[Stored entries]
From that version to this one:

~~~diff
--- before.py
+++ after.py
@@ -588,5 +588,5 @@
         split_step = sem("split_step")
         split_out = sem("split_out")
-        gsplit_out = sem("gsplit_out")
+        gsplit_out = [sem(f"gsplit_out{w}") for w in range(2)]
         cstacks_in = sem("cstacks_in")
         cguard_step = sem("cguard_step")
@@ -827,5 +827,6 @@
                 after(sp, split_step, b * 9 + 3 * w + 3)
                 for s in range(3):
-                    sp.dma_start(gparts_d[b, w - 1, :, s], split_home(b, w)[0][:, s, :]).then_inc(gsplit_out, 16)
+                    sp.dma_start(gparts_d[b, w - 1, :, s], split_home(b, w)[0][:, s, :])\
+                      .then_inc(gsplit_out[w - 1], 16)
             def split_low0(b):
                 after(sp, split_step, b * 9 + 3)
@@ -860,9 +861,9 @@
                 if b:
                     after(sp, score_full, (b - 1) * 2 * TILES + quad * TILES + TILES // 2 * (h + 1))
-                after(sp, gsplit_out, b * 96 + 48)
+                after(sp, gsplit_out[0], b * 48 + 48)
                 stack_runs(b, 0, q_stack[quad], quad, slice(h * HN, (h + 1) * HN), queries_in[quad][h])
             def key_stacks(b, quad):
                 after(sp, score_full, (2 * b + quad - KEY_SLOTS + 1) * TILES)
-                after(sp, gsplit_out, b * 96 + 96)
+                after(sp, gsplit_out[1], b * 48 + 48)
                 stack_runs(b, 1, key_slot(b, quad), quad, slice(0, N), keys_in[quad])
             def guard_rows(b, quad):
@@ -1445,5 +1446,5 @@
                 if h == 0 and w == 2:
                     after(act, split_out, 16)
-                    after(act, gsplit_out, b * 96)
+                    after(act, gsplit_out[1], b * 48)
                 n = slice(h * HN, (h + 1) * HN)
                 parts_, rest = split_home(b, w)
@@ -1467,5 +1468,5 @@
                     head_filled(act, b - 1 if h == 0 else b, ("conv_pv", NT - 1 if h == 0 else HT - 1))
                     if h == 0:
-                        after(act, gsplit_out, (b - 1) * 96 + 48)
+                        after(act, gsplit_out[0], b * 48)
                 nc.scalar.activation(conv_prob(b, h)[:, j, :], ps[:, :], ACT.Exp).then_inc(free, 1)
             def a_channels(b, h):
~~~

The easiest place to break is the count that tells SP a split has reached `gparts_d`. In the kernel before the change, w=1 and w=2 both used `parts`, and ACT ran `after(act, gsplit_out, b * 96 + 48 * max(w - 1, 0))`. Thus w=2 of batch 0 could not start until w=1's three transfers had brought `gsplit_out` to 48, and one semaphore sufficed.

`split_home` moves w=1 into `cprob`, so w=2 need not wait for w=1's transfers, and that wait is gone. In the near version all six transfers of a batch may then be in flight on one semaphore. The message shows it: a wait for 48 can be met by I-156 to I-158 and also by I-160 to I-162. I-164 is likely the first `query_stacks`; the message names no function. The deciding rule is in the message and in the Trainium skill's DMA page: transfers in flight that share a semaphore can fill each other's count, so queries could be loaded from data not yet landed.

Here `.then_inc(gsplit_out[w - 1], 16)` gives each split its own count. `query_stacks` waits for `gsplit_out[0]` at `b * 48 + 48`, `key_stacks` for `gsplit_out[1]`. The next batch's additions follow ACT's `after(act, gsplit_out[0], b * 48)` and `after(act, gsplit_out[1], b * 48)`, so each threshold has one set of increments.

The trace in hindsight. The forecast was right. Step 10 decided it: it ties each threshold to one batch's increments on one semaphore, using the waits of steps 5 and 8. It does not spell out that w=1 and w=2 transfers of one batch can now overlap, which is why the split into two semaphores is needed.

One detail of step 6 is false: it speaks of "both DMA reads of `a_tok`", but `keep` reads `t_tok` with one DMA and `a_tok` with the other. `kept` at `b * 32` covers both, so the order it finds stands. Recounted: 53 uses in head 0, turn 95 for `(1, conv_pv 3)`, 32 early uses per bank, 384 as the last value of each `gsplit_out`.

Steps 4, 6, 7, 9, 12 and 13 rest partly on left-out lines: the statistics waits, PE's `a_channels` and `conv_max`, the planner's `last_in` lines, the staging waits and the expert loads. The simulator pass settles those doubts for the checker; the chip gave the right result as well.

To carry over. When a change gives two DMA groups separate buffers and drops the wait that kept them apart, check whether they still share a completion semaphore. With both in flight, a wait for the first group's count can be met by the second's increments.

■ EXERCISE OBJECTIVE
The entries above must be output exactly, with every line preserved.

■ EXERCISE RESPONSE
From that version to this one:

~~~diff
--- before.py
+++ after.py
@@ -588,5 +588,5 @@
         split_step = sem("split_step")
         split_out = sem("split_out")
-        gsplit_out = sem("gsplit_out")
+        gsplit_out = [sem(f"gsplit_out{w}") for w in range(2)]
         cstacks_in = sem("cstacks_in")
         cguard_step = sem("cguard_step")
@@ -827,5 +827,6 @@
                 after(sp, split_step, b * 9 + 3 * w + 3)
                 for s in range(3):
-                    sp.dma_start(gparts_d[b, w - 1, :, s], split_home(b, w)[0][:, s, :]).then_inc(gsplit_out, 16)
+                    sp.dma_start(gparts_d[b, w - 1, :, s], split_home(b, w)[0][:, s, :])\
+                      .then_inc(gsplit_out[w - 1], 16)
             def split_low0(b):
                 after(sp, split_step, b * 9 + 3)
@@ -860,9 +861,9 @@
                 if b:
                     after(sp, score_full, (b - 1) * 2 * TILES + quad * TILES + TILES // 2 * (h + 1))
-                after(sp, gsplit_out, b * 96 + 48)
+                after(sp, gsplit_out[0], b * 48 + 48)
                 stack_runs(b, 0, q_stack[quad], quad, slice(h * HN, (h + 1) * HN), queries_in[quad][h])
             def key_stacks(b, quad):
                 after(sp, score_full, (2 * b + quad - KEY_SLOTS + 1) * TILES)
-                after(sp, gsplit_out, b * 96 + 96)
+                after(sp, gsplit_out[1], b * 48 + 48)
                 stack_runs(b, 1, key_slot(b, quad), quad, slice(0, N), keys_in[quad])
             def guard_rows(b, quad):
@@ -1445,5 +1446,5 @@
                 if h == 0 and w == 2:
                     after(act, split_out, 16)
-                    after(act, gsplit_out, b * 96)
+                    after(act, gsplit_out[1], b * 48)
                 n = slice(h * HN, (h + 1) * HN)
                 parts_, rest = split_home(b, w)
@@ -1467,5 +1468,5 @@
                     head_filled(act, b - 1 if h == 0 else b, ("conv_pv", NT - 1 if h == 0 else HT - 1))
                     if h == 0:
-                        after(act, gsplit_out, (b - 1) * 96 + 48)
+                        after(act, gsplit_out[0], b * 48)
                 nc.scalar.activation(conv_prob(b, h)[:, j, :], ps[:, :], ACT.Exp).then_inc(free, 1)
             def a_channels(b, h):
~~~

The easiest place to break is the count that tells SP a split has reached `gparts_d`. In the kernel before the change, w=1 and w=2 both used `parts`, and ACT ran `after(act, gsplit_out, b * 96 + 48 * max(w - 1, 0))`. Thus w=2 of batch 0 could not start until w=1's three transfers had brought `gsplit_out` to 48, and one semaphore sufficed.

`split_home` moves w=1 into `cprob`, so w=2 need not wait for w=1's transfers, and that wait is gone. In the near version all six transfers of a batch may then be in flight on one semaphore. The message shows it: a wait for 48 can be met by I-156 to I-158 and also by I-160 to I-162. I-164 is likely the first `query_stacks`; the message names no function. The deciding rule is in the message and in the Trainium skill's DMA page: transfers in flight that share a semaphore can fill each other's count, so queries could be loaded from data not yet landed.

Here `.then_inc(gsplit_out[w - 1], 16)` gives each split its own count. `query_stacks` waits for `gsplit_out[0]` at `b * 48 + 48`, `key_stacks` for `gsplit_out[1]`. The next batch's additions follow ACT's `after(act, gsplit_out[0], b * 48)` and `after(act, gsplit_out[1], b * 48)`, so each threshold has one set of increments.

The trace in hindsight. The forecast was right. Step 10 decided it: it ties each threshold to one batch's increments on one semaphore, using the waits of steps 5 and 8. It does not spell out that w=1 and w=2 transfers of one batch can now overlap, which is why the split into two semaphores is needed.

One detail of step 6 is false: it speaks of "both DMA reads of `a_tok`", but `keep` reads `t_tok` with one DMA and `a_tok` with the other. `kept` at `b * 32` covers both, so the order it finds stands. Recounted: 53 uses in head 0, turn 95 for `(1, conv_pv 3)`, 32 early uses per bank, 384 as the last value of each `gsplit_out`.

Steps 4, 6, 7, 9, 12 and 13 rest partly on left-out lines: the statistics waits, PE's `a_channels` and `conv_max`, the planner's `last_in` lines, the staging waits and the expert loads. The simulator pass settles those doubts for the checker; the chip gave the right result as well.

To carry over. When a change gives two DMA groups separate buffers and drops the wait that kept them apart, check whether they still share a completion semaphore. With both in flight, a wait for the first group's count can be met by the second's increments.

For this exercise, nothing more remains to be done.